If the program finds any description, it gets stored inside the variable long_description
. In case nothing is returned, it stores N/A
.
data = requests.get(url).json()
search_items = data.get("items")
for i, search_item in enumerate(search_items, start=1):
try:
long_description = search_item["pagemap"]["metatags"][0]["og:description"]
except KeyError:
long_description = "N/A"
In the below code, the attributes of each search result are stored inside the variable of its name. This process is repeated 10 times for every search result.
title = search_item.get("title")
snippet = search_item.get("snippet")
html_snippet = search_item.get("htmlSnippet")
link = search_item.get("link")
Finally, all the results are printed—the first line prints the result’s number followed by attributes like title, description, etc.

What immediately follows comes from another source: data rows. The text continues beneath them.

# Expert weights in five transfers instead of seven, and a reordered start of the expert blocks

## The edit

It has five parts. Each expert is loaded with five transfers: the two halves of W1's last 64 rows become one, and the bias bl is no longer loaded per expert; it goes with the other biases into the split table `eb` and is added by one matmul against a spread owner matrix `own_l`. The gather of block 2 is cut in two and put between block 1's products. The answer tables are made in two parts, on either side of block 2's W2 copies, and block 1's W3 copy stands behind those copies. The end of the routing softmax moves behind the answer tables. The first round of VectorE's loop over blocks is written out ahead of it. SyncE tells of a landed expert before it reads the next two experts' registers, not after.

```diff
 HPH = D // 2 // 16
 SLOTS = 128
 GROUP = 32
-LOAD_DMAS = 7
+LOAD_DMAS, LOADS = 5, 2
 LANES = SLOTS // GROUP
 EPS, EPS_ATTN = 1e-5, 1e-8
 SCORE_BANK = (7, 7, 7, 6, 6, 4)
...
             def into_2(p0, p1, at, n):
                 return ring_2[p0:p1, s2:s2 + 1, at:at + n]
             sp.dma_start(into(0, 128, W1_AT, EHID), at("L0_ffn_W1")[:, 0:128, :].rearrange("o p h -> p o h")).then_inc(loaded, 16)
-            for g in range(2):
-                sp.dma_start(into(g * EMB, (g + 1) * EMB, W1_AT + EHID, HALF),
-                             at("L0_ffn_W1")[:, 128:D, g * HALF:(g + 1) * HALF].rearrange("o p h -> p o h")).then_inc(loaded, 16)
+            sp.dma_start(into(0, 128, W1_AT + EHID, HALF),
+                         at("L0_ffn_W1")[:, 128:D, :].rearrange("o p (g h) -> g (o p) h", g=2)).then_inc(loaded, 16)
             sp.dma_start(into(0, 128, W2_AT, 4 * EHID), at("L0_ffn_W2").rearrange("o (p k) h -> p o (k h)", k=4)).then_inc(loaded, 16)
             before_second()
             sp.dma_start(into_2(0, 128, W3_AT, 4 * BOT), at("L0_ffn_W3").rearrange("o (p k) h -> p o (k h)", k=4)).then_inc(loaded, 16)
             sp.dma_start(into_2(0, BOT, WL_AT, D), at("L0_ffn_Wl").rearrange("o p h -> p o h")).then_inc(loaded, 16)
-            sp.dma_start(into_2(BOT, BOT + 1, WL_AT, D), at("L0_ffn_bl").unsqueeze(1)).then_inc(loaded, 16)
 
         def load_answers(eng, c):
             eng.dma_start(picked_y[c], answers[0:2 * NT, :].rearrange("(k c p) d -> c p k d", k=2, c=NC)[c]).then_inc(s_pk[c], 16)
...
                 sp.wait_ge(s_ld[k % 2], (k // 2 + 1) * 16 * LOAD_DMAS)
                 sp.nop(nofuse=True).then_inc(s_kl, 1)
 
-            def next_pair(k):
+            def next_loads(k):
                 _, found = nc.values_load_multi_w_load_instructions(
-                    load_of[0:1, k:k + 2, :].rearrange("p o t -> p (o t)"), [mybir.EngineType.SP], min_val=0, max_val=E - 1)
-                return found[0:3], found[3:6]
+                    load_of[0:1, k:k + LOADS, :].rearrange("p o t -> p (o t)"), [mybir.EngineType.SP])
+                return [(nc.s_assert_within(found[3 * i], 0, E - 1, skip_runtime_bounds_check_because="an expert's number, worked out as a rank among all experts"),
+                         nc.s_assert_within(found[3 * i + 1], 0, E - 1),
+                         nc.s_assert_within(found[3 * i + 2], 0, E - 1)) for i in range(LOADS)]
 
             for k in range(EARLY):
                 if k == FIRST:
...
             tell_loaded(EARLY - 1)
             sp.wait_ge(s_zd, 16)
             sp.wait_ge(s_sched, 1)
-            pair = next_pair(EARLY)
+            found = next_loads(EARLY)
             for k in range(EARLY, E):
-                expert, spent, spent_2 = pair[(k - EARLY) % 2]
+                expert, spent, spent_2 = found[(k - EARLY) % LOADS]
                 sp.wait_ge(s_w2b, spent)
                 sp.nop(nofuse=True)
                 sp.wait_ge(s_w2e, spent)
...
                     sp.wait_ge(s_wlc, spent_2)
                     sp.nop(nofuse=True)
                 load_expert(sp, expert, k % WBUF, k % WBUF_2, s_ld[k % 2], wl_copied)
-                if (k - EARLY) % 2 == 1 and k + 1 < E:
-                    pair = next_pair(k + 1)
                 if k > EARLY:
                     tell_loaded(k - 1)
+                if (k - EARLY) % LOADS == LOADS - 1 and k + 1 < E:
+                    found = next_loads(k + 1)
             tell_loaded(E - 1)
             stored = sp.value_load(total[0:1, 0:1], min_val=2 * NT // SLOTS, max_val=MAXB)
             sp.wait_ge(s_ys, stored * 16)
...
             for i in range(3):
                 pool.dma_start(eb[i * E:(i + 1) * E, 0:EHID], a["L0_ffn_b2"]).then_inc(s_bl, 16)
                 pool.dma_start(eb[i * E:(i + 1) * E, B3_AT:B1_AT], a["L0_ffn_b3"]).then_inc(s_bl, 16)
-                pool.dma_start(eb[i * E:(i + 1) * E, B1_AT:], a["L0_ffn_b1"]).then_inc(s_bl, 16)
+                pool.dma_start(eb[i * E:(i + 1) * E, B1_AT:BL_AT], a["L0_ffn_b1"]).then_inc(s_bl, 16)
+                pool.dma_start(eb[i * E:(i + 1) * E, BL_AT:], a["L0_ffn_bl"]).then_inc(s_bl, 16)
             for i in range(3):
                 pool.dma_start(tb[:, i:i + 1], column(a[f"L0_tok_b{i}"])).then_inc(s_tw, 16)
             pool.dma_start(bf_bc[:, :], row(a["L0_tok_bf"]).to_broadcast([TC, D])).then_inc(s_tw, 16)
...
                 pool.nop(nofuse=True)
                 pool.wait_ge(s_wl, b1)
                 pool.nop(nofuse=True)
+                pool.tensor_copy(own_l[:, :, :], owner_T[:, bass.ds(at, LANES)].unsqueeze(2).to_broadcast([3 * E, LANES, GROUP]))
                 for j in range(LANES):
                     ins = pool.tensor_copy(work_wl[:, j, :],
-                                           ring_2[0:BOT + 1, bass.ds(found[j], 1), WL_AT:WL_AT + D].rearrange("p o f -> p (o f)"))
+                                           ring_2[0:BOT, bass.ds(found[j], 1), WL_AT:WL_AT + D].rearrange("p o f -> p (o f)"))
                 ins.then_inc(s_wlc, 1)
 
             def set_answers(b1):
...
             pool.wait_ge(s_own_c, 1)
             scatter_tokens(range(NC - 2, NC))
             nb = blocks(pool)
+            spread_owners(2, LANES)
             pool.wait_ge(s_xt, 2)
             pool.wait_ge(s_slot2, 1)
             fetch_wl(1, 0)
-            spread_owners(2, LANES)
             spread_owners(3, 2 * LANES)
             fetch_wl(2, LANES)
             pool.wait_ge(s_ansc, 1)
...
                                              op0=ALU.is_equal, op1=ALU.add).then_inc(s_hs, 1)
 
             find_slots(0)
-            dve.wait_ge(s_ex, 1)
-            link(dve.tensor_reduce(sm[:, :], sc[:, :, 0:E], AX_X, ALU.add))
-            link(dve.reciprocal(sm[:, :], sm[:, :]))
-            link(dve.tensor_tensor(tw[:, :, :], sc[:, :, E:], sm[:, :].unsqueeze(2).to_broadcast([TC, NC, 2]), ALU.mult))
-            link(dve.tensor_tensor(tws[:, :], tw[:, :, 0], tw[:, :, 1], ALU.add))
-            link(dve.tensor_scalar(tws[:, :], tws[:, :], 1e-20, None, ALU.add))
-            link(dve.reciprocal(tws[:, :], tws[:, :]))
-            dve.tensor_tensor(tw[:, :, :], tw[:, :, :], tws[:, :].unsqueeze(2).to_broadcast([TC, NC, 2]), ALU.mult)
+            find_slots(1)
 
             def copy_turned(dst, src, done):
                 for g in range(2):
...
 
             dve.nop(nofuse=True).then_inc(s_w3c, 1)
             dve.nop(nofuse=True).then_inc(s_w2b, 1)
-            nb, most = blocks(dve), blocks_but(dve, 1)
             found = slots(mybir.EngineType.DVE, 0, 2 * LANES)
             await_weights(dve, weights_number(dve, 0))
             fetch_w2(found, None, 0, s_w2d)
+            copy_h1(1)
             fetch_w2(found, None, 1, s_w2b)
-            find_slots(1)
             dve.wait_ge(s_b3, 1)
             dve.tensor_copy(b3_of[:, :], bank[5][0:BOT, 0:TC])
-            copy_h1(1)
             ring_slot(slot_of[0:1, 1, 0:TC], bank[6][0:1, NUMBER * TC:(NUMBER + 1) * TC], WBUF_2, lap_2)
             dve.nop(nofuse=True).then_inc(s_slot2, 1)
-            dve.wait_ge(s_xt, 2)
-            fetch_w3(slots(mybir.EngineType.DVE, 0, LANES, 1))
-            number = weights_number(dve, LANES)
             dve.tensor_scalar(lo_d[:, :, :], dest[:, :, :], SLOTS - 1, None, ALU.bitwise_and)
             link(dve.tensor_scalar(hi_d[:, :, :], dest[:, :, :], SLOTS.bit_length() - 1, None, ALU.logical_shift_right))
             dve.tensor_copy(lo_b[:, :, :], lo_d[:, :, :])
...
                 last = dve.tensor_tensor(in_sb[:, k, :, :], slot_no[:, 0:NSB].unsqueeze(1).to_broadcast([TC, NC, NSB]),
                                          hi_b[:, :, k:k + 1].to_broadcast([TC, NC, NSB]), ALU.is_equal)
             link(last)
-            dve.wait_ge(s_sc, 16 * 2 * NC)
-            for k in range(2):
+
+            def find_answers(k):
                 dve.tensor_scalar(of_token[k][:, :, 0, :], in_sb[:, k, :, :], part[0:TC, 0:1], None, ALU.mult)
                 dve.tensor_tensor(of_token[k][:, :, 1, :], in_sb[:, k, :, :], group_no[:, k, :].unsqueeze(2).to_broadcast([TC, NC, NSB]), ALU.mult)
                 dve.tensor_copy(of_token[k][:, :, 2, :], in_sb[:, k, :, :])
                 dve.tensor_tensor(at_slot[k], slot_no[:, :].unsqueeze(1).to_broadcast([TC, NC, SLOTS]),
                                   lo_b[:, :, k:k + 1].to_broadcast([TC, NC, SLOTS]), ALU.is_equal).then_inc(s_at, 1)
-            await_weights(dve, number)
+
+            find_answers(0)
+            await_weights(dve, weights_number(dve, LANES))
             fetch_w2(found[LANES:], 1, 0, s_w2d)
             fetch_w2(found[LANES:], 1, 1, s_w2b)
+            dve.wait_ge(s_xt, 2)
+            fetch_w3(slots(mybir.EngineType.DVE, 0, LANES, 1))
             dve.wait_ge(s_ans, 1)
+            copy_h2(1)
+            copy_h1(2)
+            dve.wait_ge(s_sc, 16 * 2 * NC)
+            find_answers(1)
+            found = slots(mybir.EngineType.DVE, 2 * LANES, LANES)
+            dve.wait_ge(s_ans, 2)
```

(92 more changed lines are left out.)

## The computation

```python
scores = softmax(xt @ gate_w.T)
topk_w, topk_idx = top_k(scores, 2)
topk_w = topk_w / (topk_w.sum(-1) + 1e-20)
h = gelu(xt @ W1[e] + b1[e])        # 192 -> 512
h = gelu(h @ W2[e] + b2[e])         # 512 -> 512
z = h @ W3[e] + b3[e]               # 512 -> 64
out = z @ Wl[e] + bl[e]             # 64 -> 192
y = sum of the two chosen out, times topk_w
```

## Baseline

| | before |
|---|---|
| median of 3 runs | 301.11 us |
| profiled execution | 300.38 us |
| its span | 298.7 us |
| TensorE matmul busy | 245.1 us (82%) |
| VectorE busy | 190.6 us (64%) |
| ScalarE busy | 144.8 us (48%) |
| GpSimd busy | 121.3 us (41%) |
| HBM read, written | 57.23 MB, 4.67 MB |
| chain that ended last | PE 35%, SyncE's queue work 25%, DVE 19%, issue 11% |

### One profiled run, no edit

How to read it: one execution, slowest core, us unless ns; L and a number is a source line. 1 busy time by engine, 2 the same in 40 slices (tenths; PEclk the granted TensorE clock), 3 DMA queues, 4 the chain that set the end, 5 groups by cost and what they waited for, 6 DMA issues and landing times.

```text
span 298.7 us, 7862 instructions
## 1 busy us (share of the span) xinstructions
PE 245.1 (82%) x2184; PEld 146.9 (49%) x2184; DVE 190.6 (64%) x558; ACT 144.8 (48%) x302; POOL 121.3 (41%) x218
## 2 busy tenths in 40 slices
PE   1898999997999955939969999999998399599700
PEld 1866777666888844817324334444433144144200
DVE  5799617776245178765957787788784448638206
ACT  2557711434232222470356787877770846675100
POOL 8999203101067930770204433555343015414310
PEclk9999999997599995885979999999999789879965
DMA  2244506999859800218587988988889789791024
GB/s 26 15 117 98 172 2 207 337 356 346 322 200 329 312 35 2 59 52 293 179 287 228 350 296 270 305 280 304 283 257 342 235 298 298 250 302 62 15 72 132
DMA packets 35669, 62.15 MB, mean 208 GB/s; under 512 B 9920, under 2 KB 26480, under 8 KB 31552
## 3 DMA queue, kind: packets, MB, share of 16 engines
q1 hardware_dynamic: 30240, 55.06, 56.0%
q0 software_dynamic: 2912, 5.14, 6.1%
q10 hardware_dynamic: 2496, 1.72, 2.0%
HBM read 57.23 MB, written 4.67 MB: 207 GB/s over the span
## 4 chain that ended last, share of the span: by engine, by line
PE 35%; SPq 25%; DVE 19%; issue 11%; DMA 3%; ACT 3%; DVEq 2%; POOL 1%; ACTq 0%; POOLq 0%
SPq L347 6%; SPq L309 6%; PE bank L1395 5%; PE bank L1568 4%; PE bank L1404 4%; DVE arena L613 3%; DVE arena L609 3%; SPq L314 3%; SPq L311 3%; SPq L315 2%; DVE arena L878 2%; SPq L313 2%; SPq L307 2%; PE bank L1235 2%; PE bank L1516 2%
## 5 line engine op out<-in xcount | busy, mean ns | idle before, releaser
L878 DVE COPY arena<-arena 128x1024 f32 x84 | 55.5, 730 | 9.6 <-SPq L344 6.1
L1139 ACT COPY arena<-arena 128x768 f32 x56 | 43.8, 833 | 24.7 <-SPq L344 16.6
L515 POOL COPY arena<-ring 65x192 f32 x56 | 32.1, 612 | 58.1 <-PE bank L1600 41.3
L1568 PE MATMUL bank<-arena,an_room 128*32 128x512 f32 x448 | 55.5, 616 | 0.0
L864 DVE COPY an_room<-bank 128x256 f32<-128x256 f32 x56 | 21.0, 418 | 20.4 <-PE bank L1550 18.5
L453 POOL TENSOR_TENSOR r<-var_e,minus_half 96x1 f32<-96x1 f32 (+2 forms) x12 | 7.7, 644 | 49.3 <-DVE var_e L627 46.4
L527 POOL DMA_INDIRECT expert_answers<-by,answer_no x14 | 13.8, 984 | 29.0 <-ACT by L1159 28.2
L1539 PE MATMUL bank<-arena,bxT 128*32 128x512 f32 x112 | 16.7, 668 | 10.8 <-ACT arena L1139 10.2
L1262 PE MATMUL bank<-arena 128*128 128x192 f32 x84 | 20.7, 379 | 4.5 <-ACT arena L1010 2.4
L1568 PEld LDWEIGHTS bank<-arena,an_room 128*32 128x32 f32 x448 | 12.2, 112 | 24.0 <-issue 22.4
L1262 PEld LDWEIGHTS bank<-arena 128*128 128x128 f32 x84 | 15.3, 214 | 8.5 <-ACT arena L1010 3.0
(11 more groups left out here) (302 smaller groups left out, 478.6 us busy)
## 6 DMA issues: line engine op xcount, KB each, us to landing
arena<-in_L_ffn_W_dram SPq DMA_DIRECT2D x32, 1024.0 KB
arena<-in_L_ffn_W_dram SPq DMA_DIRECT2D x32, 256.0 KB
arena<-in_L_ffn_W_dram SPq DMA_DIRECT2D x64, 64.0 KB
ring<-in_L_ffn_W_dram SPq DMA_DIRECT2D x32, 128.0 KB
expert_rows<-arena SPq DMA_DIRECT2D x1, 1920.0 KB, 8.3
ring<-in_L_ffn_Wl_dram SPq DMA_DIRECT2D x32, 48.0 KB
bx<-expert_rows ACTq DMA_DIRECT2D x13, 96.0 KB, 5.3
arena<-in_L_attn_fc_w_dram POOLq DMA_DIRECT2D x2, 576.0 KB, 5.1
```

print("=" * 10, f"Result #{i+start-1}", "=" * 10)
print("Title:", title)
print("Description:", snippet)
print("Long description:", long_description)
print("URL:", link, "\n")
The results are printed using Google search API in Python without needing external dependency.
Output:
Conclusion
This article has explained creating a client that sends search queries to a custom search engine using Google search API in Python. The reader would be able to create a custom search engine, fetch API keys, and can easily create Python scripts that send search requests.